Abstract :
[en] This talk has a dual purpose. In addition to mapping the use of one type of metadiscourse, viz. importance markers, across ‘native’ and ‘English Medium Instruction’ (EMI) lecture corpora, we elaborate on analytical issues related to studying metadiscourse in spoken and disciplinary discourse.
‘Importance markers’ (Deroey & Taverniers, 2012) are lexicogrammatical metadiscursive devices combining discourse organization with evaluation along a ‘parameter of importance or relevance’ (Thompson and Hunston, 2000, p. 24). In lectures, they help students identify key content, which is useful for allocating processing resources while listening to what are typically dense monologues that require processing in real time. This in turns is likely to benefit understanding, note-taking and retention. Comparing the use of importance markers in a single-discipline corpus of engineering lectures by ‘native’ speakers and EMI lecturers, our aim was to contribute to the limited insights into the linguistic features of EMI lecture discourse generally and metadiscourse important for lecture discourse organization and hence lecture listening, specifically.
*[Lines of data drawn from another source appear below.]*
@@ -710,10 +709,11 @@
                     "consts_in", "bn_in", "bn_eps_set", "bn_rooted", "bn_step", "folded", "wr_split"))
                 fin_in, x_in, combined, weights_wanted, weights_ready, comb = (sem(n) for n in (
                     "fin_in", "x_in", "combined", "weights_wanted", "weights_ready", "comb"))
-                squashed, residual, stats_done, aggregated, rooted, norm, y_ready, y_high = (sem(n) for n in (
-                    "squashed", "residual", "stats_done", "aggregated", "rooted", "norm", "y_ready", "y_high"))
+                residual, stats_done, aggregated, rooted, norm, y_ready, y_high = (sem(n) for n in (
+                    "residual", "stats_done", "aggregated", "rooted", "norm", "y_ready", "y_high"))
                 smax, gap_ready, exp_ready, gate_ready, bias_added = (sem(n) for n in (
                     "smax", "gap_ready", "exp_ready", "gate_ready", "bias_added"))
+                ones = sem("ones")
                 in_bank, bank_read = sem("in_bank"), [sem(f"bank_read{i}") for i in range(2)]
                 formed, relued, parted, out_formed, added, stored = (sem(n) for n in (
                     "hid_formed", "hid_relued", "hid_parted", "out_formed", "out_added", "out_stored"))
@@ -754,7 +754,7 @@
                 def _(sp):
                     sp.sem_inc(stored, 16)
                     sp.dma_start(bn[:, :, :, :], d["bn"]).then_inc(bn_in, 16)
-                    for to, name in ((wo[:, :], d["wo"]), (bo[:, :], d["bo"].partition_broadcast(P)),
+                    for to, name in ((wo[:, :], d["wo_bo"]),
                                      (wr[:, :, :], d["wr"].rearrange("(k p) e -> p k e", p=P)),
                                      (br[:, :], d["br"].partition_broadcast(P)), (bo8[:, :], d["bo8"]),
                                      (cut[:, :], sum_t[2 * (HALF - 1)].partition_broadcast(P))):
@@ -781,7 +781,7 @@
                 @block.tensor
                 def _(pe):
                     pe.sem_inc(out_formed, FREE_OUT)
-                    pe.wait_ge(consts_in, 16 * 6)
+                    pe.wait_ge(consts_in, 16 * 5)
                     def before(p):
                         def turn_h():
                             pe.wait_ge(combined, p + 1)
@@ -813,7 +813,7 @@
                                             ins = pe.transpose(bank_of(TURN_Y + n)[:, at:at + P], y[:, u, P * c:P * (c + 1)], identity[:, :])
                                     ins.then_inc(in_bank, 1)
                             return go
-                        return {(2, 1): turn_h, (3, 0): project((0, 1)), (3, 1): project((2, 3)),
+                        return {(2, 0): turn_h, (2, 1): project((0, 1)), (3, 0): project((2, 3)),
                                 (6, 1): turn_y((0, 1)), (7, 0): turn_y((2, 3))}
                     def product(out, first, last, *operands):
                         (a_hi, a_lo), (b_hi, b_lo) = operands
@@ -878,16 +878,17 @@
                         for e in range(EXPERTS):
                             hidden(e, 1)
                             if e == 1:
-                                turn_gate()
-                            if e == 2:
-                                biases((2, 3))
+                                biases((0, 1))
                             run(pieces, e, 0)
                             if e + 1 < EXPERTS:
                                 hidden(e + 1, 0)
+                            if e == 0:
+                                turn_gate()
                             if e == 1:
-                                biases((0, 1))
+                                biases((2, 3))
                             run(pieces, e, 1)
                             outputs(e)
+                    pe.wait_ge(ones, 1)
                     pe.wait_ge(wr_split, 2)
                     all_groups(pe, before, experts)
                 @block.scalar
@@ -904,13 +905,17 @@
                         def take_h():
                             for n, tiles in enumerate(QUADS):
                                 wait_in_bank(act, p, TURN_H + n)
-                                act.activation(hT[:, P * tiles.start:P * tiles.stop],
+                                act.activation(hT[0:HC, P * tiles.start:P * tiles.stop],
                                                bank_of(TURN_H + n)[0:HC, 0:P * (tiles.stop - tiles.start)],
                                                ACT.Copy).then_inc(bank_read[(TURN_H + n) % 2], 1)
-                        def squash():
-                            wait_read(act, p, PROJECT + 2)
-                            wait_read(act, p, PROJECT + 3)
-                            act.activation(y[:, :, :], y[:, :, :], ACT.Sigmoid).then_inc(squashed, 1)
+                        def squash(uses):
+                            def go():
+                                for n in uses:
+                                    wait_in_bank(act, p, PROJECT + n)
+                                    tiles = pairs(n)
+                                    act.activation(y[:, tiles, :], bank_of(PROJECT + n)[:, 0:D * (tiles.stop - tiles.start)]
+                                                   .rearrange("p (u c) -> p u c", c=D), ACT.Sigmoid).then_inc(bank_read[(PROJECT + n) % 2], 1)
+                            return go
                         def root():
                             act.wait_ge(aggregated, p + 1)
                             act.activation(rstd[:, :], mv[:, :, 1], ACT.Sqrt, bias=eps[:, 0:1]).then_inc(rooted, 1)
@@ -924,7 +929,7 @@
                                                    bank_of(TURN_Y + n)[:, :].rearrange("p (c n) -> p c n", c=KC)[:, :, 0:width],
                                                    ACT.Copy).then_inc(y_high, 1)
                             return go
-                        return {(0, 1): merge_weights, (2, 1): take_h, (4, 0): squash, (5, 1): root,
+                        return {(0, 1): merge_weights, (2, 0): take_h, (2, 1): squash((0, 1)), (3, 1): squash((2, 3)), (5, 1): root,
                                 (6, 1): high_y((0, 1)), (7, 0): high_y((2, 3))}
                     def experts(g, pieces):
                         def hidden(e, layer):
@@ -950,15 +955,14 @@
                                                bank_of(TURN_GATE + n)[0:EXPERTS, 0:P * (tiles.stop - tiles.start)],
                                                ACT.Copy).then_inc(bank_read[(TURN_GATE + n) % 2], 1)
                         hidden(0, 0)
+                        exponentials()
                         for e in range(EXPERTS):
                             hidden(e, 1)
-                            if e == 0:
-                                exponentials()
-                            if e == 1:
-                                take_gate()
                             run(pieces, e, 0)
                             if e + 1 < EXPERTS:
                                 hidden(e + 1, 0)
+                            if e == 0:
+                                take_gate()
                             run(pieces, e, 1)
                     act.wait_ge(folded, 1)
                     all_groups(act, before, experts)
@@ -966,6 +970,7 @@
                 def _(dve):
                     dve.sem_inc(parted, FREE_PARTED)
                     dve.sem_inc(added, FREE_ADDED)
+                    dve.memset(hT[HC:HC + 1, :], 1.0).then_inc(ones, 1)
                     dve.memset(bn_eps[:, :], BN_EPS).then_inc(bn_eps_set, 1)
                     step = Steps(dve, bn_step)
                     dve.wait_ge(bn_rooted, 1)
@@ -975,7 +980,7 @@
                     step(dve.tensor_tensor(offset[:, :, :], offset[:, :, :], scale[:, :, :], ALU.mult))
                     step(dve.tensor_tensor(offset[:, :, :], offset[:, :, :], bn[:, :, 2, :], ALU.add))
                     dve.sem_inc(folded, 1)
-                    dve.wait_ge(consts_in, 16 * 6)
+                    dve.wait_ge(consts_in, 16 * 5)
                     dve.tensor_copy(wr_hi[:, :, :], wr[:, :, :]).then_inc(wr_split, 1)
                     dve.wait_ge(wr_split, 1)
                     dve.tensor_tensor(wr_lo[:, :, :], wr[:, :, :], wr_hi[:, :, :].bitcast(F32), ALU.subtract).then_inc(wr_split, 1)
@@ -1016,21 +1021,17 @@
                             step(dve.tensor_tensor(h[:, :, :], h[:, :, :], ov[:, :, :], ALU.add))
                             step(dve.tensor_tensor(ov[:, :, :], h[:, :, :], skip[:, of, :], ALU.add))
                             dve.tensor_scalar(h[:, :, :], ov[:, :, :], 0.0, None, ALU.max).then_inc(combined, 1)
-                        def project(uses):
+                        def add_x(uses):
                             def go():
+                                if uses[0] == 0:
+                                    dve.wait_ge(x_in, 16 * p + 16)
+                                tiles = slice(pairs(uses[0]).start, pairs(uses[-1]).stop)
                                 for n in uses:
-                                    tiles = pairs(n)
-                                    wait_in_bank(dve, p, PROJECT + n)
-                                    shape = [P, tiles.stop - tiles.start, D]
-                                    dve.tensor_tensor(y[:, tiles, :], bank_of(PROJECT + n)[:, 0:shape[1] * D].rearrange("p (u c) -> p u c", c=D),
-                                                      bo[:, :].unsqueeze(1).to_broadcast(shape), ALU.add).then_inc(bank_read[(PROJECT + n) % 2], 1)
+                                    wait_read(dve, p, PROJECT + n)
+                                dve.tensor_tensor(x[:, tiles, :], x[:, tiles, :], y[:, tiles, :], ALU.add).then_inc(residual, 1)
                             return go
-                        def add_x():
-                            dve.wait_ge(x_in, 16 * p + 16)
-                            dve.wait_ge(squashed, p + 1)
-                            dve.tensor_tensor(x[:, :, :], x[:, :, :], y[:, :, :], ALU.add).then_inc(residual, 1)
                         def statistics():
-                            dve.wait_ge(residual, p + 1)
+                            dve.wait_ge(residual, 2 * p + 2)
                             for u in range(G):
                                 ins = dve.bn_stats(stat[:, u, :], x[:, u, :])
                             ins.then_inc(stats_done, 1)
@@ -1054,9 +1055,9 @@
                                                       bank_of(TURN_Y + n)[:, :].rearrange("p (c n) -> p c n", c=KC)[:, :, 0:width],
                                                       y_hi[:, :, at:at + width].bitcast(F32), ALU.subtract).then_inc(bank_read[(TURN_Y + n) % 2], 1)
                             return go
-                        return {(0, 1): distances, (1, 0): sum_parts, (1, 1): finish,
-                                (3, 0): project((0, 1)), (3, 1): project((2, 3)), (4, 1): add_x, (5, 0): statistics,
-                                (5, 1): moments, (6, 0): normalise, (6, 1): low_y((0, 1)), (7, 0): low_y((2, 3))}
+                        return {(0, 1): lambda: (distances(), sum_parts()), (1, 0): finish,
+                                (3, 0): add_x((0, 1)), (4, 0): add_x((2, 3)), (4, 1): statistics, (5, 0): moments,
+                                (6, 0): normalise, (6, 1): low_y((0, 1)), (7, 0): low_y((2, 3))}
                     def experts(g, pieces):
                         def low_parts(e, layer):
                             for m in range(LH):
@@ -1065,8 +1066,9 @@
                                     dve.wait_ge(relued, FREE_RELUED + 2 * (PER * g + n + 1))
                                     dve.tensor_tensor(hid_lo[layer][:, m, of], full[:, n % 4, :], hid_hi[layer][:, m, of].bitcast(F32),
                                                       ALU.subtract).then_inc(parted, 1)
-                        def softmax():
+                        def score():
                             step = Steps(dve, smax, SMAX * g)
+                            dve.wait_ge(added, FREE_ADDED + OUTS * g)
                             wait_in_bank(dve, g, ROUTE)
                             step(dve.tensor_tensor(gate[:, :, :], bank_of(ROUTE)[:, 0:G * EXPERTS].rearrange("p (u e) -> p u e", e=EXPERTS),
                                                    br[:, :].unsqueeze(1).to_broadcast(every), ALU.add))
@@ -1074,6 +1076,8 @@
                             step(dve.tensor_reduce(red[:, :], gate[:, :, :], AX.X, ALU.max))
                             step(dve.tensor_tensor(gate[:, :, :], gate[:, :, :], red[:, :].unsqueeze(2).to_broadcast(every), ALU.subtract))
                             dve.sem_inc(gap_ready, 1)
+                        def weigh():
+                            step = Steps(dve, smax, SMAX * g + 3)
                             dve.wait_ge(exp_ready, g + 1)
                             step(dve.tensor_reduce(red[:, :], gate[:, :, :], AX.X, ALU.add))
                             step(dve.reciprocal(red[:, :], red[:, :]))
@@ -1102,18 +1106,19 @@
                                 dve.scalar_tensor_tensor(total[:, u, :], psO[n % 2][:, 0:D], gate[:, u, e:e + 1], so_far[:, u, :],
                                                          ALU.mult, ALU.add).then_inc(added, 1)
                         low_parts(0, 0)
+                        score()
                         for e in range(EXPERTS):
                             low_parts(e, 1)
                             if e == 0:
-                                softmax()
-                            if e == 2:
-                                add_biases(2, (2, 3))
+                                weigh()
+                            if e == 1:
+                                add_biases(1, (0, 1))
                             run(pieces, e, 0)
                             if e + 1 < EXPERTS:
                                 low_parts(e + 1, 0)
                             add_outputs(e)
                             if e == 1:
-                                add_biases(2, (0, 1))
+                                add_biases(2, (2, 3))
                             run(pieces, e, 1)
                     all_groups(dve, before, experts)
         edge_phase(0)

Both researchers independently identified potential importance markers manually in lectures 46 engineering lectures (364,542 words) delivered in the Italy, Malaysia, the UK, and New Zealand,. Agreed instances were tagged and the tagged corpus imported into Sketch Engine to facilitate further analysis.
Overall, native speakers and EMI lecturers differed little in importance marker frequency, range, types, and lexemes. In both corpora, the predominant verb marker was V n/clause (e.g. remember they don't know each other). The main difference was the far more common use of the listener-oriented 2 pers pron V n/clause marker (you must understand how to apply this one) by the non-native speakers but this was largely due to idiolectic variation.
Contrary to most corpus linguistic metadiscourse studies, we report the inevitable analytical difficulties when identifying and classifying metadiscourse. Issues include establishing a definition that is broad enough to capture the various realizations of a metadiscursive function, while not ‘opening the floodgates’ to include instances that are not representative or that render the study unfeasible. For us this included distinguishing between evaluation of discourse and ‘real world’ entities, excluding very frequent phrases that could be viewed as importance markers but in this discipline probably served another function, and establishing a continuum of highlighting ‘force’. These considerations necessitated careful manual analysis of a relatively small corpus, which however means that generalization are limited and idiolectic bias more likely.
References of the abstract :
Deroey, K. L. B., & Taverniers, M. (2012). ‘Just remember this’: Lexicogrammatical relevance markers in lectures. English for Specific Purposes, 31(4), 221-233. doi: 10.1016/j.esp.2012.05.001
Thompson, G., & Hunston, S. (2000). Evaluation: An introduction. In Hunston, S., & Thompson, G. (Eds.), Evaluation in text: authorial stance and the construction of discourse (pp. 1-27). Oxford: OUP.